Musical archeology: the most interesting finds

Musical archeology: the most interesting finds

Musical archeology: the most interesting findsMusical archeology is one of the most interesting areas in archaeology. Art monuments and the study of musical culture can be studied by becoming acquainted with such a field as musical archeology.

Musical instruments, their history and development were of interest to many scientists around the world, including Armenian ones. Famous Armenian musicologist and violinist A.M. Tsitsikyan was interested in the emergence and development of musical stringed instruments in Armenia.

Armenia is an ancient country widely known for its musical culture. On the slopes of the mountains of great Armenia – Aragats, Yeghegnadzor, Vardenis, Syunik, Sisian, rock paintings of people whose life was accompanied by music were found.

Interesting finds: violin and kamancha

The great Armenian poet, philosopher, representative of the early Armenian Renaissance Narekatsi already in the 10th century mentioned such a stringed instrument as a violin or, as they call it jutak in Armenia.

The city of Dvin is the medieval capital of beautiful Armenia. During excavations of this city, Armenian archaeologists discovered the most interesting finds. Among them, a violin of the 1960th-XNUMXth centuries and a kamancha of the XNUMXth-XNUMXth centuries, which were found in XNUMX.

A vessel that dates back to the 11th century attracts much attention. The sapphire-violet glass with beautiful patterns distinguishes it from all vessels. This vessel is interesting not only for an archaeologist, but also for a musician. It depicts a musician sitting on a carpet and playing a bowed musical instrument. This tool is very interesting. It is the size of a viola, and the body is similar in shape to a guitar. A bow-shaped cane is a bow. Holding the bow here combines the shoulder and side ways, which are characteristic of both the West and the East.

Many confirm that this is an image of the predecessor of the violin, called the fidel. Of the bowed musical instruments, the kamancha was also discovered in Dvina, which is also a valuable exhibit for instrumental science. Armenia claims to play a leading role in the issue of the emergence of stringed musical instruments.

Other interesting musical instruments

The most interesting finds also date back to the period of the Kingdom of Van. In Karmir Blur, archaeologists found bowls that were stacked on top of each other. There were 97 of them. Bowls with their sound qualities served people as ritual objects. In the Armenian Highlands, the prerequisites for the appearance of lutens arose. In the relief images of the Hittite kingdom, in the country of Hayasa (Little Armenia), the image of a lute was preserved.

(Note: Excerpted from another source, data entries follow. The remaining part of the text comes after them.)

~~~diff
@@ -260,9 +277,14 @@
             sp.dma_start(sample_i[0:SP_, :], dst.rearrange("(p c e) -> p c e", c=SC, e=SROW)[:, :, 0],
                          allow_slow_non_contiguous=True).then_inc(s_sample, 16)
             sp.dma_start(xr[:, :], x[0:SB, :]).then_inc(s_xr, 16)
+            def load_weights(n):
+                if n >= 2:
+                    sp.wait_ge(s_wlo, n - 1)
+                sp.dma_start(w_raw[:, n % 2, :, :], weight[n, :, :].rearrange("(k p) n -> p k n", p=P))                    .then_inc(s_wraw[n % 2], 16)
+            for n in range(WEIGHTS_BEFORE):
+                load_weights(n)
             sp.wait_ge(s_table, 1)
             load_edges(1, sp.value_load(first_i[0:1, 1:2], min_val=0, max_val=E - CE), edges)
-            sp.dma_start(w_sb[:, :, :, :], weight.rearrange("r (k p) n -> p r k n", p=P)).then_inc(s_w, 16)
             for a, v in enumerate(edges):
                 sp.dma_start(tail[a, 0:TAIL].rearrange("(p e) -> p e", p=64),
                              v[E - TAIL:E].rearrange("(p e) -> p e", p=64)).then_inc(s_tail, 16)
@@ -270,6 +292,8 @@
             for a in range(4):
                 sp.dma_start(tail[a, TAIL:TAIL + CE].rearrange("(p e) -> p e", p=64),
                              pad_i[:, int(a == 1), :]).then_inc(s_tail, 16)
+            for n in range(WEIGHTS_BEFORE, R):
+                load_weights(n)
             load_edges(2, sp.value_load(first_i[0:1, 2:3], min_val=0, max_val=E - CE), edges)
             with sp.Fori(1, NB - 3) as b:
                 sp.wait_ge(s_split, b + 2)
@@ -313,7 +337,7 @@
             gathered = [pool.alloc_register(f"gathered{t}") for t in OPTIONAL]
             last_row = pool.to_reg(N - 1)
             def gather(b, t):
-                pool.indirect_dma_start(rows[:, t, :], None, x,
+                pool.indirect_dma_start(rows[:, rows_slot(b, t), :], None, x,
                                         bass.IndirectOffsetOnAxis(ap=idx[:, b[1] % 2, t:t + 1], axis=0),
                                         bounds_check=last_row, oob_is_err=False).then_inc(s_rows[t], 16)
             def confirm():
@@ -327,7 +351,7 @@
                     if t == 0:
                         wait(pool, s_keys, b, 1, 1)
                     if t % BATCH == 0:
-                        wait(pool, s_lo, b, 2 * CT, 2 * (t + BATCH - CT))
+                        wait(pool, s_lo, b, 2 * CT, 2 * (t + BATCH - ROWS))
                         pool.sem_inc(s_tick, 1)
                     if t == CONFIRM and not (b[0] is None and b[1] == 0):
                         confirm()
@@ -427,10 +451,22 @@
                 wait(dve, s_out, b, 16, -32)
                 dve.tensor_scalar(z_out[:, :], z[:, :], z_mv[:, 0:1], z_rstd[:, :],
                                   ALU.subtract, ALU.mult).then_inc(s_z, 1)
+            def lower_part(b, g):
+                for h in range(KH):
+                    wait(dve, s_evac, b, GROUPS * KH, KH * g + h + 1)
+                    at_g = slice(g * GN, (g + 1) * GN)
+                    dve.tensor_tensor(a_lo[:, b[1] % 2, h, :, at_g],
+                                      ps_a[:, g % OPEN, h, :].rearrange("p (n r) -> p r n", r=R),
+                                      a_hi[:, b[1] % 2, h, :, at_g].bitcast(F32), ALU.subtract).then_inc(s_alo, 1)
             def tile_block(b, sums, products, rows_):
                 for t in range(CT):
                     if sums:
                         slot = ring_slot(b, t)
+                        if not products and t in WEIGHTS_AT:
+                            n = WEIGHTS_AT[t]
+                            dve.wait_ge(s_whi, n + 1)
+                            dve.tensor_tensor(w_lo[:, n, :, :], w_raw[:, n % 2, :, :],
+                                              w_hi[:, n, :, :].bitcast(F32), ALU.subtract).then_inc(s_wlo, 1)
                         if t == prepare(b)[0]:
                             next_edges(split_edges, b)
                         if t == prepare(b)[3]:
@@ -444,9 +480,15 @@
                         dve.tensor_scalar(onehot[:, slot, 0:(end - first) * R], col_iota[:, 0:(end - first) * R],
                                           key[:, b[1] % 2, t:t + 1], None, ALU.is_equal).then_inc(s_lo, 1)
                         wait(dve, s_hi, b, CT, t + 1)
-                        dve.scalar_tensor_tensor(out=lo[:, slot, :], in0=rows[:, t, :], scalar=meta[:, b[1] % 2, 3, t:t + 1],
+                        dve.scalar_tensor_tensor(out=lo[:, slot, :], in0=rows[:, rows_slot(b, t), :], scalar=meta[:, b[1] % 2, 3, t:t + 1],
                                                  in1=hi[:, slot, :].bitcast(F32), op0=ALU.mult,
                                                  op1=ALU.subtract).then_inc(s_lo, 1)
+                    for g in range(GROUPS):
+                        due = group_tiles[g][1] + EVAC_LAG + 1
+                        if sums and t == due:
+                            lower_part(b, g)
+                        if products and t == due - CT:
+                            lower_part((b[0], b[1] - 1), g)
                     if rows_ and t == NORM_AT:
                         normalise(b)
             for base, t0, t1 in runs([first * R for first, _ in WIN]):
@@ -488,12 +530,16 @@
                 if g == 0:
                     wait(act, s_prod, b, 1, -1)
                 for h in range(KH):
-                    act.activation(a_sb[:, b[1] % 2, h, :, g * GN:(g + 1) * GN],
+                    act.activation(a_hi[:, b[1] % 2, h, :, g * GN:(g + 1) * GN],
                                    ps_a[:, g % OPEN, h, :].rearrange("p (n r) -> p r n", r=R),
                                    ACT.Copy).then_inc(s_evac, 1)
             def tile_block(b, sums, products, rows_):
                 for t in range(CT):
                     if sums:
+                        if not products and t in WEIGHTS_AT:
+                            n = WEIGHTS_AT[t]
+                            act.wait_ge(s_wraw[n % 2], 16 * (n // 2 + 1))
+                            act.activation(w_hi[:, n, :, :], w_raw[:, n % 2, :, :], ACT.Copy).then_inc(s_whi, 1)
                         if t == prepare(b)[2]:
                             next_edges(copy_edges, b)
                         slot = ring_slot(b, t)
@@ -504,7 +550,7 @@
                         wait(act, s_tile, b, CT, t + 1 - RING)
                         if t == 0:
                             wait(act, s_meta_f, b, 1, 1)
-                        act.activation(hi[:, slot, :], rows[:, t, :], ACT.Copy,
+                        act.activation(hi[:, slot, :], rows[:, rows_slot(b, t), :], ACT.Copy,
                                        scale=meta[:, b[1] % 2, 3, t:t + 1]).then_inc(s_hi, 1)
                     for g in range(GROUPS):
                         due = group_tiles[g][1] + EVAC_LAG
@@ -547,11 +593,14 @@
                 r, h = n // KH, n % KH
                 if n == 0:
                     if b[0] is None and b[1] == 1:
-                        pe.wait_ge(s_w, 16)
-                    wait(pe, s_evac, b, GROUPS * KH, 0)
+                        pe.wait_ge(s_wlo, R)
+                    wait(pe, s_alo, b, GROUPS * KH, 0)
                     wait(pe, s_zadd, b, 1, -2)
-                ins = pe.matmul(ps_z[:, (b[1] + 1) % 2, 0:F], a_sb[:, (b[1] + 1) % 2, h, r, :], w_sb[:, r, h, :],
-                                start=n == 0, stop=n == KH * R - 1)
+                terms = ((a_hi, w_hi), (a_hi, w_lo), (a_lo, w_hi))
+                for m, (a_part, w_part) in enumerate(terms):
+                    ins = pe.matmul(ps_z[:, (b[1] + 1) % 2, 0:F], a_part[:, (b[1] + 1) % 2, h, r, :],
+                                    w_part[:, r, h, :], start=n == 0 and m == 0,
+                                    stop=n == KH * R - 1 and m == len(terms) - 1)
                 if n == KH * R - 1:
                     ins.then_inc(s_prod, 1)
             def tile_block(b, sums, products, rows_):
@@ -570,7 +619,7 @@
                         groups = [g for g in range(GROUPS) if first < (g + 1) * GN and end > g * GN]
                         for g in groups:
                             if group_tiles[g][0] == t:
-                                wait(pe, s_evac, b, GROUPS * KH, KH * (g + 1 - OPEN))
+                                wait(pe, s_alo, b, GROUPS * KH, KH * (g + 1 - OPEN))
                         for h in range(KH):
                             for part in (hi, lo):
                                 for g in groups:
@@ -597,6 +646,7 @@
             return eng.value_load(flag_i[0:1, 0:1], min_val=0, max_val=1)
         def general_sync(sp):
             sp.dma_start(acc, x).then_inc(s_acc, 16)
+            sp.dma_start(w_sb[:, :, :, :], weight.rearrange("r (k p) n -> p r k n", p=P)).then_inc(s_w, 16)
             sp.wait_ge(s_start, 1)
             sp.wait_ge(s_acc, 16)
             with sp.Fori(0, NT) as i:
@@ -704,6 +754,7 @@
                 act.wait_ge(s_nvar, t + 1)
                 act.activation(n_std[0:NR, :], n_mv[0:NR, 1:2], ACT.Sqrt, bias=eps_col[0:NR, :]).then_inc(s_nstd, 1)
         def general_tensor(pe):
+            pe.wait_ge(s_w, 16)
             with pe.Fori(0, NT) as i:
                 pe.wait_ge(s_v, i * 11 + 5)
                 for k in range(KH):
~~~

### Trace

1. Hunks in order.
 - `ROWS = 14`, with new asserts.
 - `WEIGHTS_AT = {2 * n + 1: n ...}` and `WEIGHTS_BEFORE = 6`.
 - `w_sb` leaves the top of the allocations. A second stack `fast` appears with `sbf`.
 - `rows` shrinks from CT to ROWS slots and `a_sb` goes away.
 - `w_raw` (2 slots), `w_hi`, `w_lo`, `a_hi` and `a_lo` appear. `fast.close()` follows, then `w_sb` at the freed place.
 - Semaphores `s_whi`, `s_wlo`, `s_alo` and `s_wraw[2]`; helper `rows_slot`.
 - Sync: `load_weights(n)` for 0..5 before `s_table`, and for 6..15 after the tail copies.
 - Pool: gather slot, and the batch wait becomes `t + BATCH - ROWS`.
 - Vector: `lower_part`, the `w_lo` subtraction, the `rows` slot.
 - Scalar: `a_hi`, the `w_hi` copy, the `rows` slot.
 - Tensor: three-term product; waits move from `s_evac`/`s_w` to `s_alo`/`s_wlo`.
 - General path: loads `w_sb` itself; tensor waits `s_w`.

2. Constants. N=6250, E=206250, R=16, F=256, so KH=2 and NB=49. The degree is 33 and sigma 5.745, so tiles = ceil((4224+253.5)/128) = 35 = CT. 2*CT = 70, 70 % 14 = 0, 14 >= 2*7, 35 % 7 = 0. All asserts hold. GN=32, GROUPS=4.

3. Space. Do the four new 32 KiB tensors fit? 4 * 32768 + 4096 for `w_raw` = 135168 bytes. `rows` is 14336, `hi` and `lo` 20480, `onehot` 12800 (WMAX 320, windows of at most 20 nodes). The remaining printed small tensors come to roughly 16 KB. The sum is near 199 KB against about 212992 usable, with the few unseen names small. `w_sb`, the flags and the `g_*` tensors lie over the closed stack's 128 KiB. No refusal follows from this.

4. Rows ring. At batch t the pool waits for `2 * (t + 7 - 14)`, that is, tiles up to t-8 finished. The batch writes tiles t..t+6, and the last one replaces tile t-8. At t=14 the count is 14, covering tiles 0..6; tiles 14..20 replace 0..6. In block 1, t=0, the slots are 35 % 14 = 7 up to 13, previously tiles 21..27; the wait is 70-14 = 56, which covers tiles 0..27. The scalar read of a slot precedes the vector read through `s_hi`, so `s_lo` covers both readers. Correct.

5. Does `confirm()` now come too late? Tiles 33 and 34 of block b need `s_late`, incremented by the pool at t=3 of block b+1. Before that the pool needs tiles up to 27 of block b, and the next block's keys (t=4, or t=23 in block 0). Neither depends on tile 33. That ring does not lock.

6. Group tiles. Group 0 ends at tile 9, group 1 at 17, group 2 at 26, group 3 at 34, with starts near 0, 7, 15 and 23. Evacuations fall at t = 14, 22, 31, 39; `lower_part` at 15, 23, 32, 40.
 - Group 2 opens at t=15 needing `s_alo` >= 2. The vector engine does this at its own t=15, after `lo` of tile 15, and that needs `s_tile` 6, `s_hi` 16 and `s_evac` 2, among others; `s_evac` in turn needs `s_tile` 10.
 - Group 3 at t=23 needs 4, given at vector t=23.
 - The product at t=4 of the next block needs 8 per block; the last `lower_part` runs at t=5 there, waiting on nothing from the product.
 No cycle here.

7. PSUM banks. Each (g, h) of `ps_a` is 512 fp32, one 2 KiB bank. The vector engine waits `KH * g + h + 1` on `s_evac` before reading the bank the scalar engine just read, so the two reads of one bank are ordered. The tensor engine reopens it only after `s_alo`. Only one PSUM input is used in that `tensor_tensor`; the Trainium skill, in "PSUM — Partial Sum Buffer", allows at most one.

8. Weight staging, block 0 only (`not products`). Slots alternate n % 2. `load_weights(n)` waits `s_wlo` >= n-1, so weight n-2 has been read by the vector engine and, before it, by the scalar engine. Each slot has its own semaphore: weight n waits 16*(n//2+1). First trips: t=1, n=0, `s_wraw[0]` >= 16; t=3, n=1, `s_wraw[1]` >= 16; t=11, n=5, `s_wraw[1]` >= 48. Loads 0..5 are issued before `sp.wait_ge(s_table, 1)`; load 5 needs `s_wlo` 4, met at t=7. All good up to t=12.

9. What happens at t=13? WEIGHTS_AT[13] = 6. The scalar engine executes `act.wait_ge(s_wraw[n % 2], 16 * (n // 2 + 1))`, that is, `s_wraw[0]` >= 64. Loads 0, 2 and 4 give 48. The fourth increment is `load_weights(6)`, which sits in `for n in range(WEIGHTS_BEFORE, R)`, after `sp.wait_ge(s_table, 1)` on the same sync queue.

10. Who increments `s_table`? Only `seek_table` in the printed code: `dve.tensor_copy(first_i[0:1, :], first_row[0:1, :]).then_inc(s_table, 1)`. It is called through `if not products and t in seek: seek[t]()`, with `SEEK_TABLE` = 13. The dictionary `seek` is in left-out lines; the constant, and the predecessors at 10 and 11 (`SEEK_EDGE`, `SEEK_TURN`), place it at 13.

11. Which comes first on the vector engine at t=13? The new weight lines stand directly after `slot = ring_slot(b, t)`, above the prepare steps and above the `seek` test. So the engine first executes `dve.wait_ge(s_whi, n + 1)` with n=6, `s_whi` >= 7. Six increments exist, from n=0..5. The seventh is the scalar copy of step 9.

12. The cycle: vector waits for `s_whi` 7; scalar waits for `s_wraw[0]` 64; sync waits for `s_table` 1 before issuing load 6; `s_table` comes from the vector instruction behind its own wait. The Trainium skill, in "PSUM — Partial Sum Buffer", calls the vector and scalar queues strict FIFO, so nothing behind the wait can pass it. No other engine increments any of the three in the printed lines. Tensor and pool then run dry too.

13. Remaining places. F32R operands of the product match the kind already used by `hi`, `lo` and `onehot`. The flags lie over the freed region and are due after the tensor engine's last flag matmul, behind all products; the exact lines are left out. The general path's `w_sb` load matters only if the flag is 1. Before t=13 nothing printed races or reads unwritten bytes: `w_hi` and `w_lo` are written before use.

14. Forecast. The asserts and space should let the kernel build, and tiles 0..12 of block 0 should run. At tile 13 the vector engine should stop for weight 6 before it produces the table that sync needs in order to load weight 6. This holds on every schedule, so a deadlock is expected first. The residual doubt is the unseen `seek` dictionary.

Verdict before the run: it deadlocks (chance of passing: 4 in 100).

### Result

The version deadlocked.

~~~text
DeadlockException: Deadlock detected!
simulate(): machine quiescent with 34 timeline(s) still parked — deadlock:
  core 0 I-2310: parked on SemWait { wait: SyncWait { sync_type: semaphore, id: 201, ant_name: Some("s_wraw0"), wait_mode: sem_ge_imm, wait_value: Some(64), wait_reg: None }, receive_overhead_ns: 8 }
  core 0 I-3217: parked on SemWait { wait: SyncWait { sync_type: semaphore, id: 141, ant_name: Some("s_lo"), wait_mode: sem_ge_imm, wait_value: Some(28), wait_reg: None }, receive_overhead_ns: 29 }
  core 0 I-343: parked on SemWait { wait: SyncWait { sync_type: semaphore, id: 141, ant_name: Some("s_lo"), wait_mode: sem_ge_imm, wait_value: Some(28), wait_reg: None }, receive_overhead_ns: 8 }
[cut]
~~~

The most interesting finds were also discovered in the Lchashen burial mounds, including a lute from the mid-2nd millennium BC. In Artashat, a lute in terracotta from the Hellenistic period was displayed. They were depicted both in Armenian miniatures and on stone medieval tombstones.

During the excavations of Garni and Artashat, three pipes were discovered that were made of bone. 3-4 holes were preserved on them. The silver bowls at Karashamba depict the earliest examples of wind musical instruments.

Armenian scientists are still interested in musical archeology, along with the rich heritage of Armenian folklore, to this day.